Custo até perceber que já acordei. Olhos doem ligeiramente, as costas parecem travadas. Acabei dormindo numa posição desconfortável por muito tempo.
Meu campo de visão capta a luz oscilante do meu celular, apoiado a poltrona ao meu lado. Não sei que horas são. Não faço ideia de quem possa estar me ligando agora. Com o braço esticado, consigo recolher o aparelho. A claridade da tela faz meus olhos rejeitarem a leitura. Mas pela penumbra da foto de chamada, sei que é Madre.
– Já imagino que te acordei. Mas notícias boas não podem ficar esperando!
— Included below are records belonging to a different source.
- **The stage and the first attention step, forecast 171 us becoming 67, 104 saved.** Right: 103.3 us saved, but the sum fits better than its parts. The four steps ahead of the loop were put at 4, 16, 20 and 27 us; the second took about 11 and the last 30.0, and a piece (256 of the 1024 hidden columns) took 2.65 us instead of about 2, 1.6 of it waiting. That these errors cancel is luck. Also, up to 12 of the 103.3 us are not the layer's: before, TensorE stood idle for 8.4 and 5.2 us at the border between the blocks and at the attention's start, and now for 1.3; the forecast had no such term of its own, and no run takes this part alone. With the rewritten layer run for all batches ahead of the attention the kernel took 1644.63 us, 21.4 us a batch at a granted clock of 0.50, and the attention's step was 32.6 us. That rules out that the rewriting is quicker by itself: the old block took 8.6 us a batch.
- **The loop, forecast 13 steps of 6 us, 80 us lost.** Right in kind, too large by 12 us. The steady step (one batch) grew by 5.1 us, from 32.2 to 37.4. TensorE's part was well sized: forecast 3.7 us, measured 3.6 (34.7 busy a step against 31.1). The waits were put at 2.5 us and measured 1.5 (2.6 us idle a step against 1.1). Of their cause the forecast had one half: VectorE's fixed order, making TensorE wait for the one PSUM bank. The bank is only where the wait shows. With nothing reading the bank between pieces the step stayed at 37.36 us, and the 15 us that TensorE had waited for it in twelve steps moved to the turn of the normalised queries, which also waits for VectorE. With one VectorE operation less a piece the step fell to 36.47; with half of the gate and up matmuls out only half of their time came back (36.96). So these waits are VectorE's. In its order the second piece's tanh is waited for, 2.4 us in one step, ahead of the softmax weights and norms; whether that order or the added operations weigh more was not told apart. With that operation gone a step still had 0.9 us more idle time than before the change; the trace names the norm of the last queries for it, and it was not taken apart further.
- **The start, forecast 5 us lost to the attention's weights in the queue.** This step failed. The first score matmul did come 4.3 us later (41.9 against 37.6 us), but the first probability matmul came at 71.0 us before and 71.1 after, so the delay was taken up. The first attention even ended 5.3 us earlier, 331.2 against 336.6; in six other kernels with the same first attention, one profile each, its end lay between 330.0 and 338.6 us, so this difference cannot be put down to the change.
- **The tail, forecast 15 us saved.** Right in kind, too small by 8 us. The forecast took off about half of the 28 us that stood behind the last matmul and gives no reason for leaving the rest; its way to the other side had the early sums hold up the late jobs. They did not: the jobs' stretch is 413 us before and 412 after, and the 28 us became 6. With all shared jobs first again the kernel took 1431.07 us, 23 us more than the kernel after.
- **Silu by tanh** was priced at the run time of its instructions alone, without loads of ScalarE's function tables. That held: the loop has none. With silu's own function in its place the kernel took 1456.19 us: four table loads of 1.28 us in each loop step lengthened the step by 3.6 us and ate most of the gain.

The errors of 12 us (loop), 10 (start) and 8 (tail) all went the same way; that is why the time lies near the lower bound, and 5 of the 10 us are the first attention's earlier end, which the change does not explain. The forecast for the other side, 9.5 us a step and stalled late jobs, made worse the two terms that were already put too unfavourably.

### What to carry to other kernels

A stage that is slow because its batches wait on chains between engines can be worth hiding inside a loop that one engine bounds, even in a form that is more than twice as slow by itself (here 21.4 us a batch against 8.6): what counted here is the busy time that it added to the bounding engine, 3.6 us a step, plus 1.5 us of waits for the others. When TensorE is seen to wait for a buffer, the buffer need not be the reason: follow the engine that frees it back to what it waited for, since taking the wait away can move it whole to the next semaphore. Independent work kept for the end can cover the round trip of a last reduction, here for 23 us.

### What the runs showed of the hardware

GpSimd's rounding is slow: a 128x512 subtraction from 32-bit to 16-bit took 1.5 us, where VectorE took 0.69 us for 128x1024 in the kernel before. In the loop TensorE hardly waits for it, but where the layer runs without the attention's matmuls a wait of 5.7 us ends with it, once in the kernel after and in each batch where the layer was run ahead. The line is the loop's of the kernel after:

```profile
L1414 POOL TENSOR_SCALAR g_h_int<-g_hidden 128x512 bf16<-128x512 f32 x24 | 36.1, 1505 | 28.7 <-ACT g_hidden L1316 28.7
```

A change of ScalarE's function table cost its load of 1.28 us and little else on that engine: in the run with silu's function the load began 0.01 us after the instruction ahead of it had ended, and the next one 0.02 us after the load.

Ela recita cada palavra como se estivesse cantando. Não sei se é felicidade dela ou efeito da minha mente ainda chapada demais.
– Não tem problema. – Sinto um gosto horrível na boca. Ergo o corpo de uma hora a outra. Minha cabeça lateja. – O que aconteceu?
– Você consegue ficar pronta nessa meia hora? Tenho uma visita pra você.
– Do que você está falando, Madre?
– Seu computador está funcionando?
– Acho que sim. Não o ligo há algum tempo, então. Mas, Madre, eu não estou... entendendo.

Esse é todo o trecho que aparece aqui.